Pues se me olvidaba lo principal: al decirme cómo estás de relaciones con Juana Teresa, añadirás si sabe lo que yo sé. ¡Pues apenas tiene importancia…! No más por hoy. Juan Antonio te besa las manos; Fernando y mis hijos, el rostro, y te lo llenan de babas. No te olvida tu amante amiga, – Valvanera.

X

De D. Fernando a Doña Aura

Ni sé dónde estás, ni si conservas memoria de mí. Avivando tus recuerdos; volviendo con insistencia y fe tus miradas a lo pasado, quizás logres, hermosa Aura, reconocer al que esta te escribe. No te asustes creyendo que recibes carta de un muerto. Vivo estoy, aunque no tanto como parece. Vivo estaba cuando llegué a Bilbao y llamé a la puerta de tu casa, y una mujer de aspecto desapacible me dijo que tú no vivías ya para mí.

Menos tiempo del que suele durar la memoria de un muerto, duró en ti la memoria de un vivo que te amaba, y a quien juraste fidelidad eterna, entendiendo por eternidad el espacio de un sueño, o la duración de nuestras alegrías más fugaces.

Dime que estamos soñando, que dormimos lejos el uno del otro, y ello me parecerá menos increíble que la noticia de tu casamiento. ¿Tan persuadida estabas de mi muerte que ni siquiera la pusiste en duda, esperando la certificación y seguridades de que yo no existía? Las personas que verdaderamente aman, suelen resistirse a creer que han perdido su bien. Aun ante la evidencia dudan. Fáciles en dar crédito a los anuncios de muerte son los que la desean o no la temen. Y si engañada la creíste, ¿no merecía yo que pusieses entre el muerto y el vivo mayor espacio, para que uno y otro no se junten en tus sentimientos? No es bien que anden mezclados en tu corazón la lástima del que se va con el respeto del que llega. ¿No te confunde, no te entristece que no sepas distinguir las pisadas del que sale de las pisadas del que entra?

Pero al acusarte sin conocimiento claro de los hechos, me expongo a ser injusto.
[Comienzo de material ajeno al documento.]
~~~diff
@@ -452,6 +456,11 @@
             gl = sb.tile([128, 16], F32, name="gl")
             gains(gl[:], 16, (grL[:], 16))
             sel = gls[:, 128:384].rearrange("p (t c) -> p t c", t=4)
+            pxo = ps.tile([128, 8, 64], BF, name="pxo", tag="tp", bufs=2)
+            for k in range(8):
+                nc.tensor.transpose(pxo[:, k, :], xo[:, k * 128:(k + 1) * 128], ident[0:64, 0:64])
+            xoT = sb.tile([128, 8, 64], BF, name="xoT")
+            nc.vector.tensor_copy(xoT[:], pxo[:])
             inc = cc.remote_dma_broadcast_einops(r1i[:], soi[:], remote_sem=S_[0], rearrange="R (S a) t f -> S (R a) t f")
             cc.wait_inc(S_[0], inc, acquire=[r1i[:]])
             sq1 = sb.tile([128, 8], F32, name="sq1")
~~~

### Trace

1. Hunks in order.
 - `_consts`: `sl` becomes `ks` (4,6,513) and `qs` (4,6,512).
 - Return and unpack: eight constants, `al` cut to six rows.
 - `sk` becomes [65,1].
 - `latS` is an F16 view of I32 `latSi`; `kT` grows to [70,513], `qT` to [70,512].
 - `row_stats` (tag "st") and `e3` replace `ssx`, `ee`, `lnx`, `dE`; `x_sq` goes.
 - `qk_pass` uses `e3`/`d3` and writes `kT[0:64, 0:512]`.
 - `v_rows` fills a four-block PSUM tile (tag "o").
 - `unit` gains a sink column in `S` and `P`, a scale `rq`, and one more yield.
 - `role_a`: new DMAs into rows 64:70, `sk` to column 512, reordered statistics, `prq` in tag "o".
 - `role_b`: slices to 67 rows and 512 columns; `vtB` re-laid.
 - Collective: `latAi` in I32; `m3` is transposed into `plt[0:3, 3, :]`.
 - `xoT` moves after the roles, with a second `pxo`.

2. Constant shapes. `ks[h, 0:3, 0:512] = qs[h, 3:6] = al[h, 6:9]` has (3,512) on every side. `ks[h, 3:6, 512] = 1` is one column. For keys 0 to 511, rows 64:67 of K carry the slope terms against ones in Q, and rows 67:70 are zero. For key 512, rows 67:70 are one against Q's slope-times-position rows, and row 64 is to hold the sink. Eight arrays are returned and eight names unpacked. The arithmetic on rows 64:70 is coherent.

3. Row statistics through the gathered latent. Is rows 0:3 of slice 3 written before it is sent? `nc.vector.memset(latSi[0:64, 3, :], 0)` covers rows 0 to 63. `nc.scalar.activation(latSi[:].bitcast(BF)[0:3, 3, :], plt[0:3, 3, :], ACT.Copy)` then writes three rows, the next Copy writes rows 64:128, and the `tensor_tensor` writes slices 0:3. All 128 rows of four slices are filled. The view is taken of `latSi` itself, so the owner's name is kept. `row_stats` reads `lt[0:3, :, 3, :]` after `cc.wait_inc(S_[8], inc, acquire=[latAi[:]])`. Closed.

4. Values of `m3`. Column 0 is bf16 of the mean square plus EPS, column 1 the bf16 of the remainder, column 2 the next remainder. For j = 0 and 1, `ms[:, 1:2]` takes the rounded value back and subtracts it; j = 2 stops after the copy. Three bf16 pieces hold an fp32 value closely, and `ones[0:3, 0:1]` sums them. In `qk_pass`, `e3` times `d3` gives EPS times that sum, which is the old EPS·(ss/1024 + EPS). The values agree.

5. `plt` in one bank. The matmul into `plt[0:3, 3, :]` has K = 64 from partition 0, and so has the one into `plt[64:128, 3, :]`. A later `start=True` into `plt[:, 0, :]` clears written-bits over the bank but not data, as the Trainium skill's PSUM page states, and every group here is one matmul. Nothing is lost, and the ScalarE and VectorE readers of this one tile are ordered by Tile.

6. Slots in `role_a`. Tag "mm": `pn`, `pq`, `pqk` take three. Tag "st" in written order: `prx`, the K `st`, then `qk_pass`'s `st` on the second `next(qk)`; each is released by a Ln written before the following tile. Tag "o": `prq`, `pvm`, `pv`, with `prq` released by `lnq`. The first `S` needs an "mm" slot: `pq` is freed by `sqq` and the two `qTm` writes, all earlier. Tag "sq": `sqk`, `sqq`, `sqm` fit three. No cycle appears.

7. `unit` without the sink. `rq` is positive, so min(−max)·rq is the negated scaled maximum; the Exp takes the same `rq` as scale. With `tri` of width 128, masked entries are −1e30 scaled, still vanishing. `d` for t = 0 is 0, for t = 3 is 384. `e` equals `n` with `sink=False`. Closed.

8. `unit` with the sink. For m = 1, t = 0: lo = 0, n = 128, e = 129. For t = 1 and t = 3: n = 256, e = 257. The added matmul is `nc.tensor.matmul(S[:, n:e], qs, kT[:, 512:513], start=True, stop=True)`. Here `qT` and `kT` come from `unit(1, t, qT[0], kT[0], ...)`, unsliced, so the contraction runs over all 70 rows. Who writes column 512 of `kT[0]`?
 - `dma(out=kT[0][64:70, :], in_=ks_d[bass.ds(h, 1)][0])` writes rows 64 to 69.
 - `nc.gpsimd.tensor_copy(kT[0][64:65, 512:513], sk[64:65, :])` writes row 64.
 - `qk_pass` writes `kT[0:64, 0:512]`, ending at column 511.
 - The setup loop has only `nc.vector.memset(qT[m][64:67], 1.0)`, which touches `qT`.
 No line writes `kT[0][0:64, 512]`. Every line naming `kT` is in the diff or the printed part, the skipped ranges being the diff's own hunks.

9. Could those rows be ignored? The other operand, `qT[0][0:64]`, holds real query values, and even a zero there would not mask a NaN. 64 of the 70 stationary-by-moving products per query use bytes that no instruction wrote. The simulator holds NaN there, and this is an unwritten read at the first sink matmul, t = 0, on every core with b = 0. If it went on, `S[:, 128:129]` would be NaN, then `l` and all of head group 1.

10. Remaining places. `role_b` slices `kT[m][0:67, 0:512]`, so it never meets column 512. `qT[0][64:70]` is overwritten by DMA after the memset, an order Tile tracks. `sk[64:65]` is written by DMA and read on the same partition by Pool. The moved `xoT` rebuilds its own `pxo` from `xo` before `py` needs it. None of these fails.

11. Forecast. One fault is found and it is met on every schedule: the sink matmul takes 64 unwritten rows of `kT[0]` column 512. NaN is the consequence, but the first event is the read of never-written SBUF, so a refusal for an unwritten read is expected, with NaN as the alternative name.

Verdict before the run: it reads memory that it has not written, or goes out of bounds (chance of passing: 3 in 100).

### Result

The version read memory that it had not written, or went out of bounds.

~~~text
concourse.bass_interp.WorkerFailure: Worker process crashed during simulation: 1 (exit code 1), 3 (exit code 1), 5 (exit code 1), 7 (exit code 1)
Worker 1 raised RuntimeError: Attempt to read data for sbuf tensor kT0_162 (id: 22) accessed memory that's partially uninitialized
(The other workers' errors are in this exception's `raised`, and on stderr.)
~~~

Perdóname, que tiempo tengo de acusarte cuando sepa qué móviles han determinado este caso inaudito. ¿Eres más débil que culpable? ¿Has cedido a sugestiones cuya gravedad y fuerza no puedo yo apreciar desconociendo los caracteres que te rodean y el ambiente que respiras? ¿Te convencieron de mi muerte, con lo cual, adormecida tu voluntad, fácilmente la hicieron esclava? ¿A qué artificios del infierno debo esta sustracción infame de lo que me pertenecía? Porque aún están deslumbrados mis ojos con los destellos vivísimos de tu entendimiento; aún veo los hermosos arranques de tu corazón, el poder afectivo que parecía desafiar cielo y tierra, y no se me alcanza como tales fenómenos, que yo juzgué energías indomables, han podido trocarse en el fenómeno contrario: la endeblez, la impotencia y la pasividad. Sospecho que eres, más que criminal, víctima, no menos digna de lástima que yo. Presumo que no me burlaste, sino que los dos hemos sido burlados. Dímelo así, si es verdad; y si mi desgracia es obra tuya, dímelo también sin rebozo, que no he de volver contra ti el daño que me has hecho. Creeré que te has muerto, y conservaré el recuerdo de la pasada Aura, pensando que la existente es otra, una mujer insignificante, disfrazada con el nombre y facciones de aquella.

Pero si confirmas mi sospecha; si por declaración tuya me convenzo de que me han robado a mi Aura, aunque hayan sabido cohonestar el secuestro con la formalidad sacramental consumada por sorpresa, y con perfidia y traición, engañando a Dios, o queriendo engañarle, aquí estoy dispuesto a dar a los impostores su merecido. Contéstame pronto: te lo suplico, apelando a tu compasión, ya que no puedo invocar otro sentimiento. Más quiero la desesperación que la duda; más quiero un golpe mortífero de la verdad que el consuelo de esperanzas mentirosas. Pido a Dios que, si no me respondes claramente, nunca tengas paz. – Fernando Calpena.